Aerodynamic Investigations of an Advanced Over-the-Wing Nacelle Transport Aircraft Configuration

Abstract

The transonic aerodynamic characteristics of an advanced, Over-the-Wing Nacelle (OWN), subsonic transport configuration are assessed using both inviscid Euler and viscous Navier-Stokes CFD. Results of the assessments are compared to a similar configuration with a more traditional Under-the-Wing Nacelle (UWN) installation and a similar reference Wing-Body (WB). The engine installation and inboard wing section of the OWN are designed to create a channel between the nacelle and fuselage that accelerates the upper surface wing flow, increases leading edge suction, and subsequently reduces the overall drag. CFD results were used to examine the span loadings of the three configurations and allow normalization of their wing twist distributions.

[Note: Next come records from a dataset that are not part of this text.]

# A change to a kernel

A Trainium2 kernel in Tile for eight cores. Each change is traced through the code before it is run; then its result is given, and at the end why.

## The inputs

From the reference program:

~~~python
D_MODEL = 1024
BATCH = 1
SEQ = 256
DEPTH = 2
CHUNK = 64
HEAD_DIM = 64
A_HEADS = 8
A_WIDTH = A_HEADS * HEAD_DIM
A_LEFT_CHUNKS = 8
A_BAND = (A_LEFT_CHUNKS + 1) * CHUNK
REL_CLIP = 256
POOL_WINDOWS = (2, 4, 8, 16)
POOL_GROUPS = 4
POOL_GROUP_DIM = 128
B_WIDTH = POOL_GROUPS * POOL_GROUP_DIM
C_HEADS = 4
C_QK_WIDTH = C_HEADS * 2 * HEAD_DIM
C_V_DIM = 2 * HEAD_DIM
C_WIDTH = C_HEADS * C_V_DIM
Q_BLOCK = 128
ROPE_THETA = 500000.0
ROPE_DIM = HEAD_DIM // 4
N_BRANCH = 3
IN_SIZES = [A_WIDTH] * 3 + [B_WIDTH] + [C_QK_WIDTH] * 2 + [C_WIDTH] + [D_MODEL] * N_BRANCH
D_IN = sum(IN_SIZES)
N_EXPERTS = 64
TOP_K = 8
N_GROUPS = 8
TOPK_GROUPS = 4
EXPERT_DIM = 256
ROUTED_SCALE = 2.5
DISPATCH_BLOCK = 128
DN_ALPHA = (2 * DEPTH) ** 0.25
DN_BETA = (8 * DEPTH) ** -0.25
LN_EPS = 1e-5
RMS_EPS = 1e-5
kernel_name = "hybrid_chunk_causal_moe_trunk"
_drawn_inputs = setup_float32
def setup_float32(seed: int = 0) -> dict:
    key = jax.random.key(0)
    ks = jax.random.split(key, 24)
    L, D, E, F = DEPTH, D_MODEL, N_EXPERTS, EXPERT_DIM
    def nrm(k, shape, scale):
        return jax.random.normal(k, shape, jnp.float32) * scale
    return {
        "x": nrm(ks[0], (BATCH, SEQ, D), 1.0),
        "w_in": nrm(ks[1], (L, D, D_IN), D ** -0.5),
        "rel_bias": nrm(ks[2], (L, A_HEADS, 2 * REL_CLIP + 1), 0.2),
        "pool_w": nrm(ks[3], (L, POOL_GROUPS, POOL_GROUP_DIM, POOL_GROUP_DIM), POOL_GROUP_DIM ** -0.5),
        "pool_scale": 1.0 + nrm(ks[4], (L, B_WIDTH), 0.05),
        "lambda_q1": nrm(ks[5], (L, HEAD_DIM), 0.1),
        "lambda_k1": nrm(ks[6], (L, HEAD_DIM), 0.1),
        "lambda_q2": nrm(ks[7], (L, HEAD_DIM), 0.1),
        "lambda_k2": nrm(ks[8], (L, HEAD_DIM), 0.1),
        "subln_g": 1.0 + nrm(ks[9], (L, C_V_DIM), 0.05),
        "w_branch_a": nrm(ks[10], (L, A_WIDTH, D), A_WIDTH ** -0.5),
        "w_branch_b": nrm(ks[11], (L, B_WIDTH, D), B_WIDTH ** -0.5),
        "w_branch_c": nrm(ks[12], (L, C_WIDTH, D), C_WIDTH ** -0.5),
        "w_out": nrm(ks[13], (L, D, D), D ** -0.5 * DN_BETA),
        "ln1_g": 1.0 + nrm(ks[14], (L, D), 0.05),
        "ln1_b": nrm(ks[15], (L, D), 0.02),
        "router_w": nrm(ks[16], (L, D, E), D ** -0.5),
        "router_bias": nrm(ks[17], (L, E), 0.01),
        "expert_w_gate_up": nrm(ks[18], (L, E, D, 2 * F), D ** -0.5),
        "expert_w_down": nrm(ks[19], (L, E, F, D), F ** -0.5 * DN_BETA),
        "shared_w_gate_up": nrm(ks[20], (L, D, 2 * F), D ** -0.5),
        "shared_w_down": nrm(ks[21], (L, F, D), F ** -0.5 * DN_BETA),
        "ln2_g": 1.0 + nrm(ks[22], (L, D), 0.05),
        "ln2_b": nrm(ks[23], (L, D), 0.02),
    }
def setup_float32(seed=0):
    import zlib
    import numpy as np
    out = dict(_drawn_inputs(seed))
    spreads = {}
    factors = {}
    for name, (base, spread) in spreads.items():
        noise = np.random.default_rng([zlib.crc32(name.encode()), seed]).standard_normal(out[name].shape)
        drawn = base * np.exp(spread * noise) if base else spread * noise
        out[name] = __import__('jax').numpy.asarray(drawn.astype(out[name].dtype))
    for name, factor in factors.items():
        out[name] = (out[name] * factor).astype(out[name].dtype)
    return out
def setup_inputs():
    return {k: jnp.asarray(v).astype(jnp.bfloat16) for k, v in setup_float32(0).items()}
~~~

Qualitative observations and quantitative drag computations are performed for the three configurations at a cruise Mach number of 0.78, an approximate altitude of 35,000 ft, and a CL of 0.44. It was found that the OWN’s inboard wing channel section is effective in producing favorable leading edge suction but that the overall drag, compared to the UWN, is higher by 32 counts. Although the source of this drag excess could not be precisely identified, it was isolated in the nacelle region. CFD solutions were obtained for several transonic Mach numbers to assess the drag rise characteristics of the three configurations. Inviscid Euler results showed similar trends to previous studies where the OWN is higher in drag at lower Mach numbers but enjoys a much milder drag rise than the UWN or WB and has lower drag at higher Mach numbers. Viscous Navier-Stokes results however showed that the effect of shock-induced flow separation significantly increases the drag rise but that the OWN still likely experiences it less severely than the UWN. Overall, the results of this study indicate that the Over-theWing Nacelle concept under consideration appears to be an aerodynamically competitive engine installation to the more traditional Under-the-Wing pylon installation.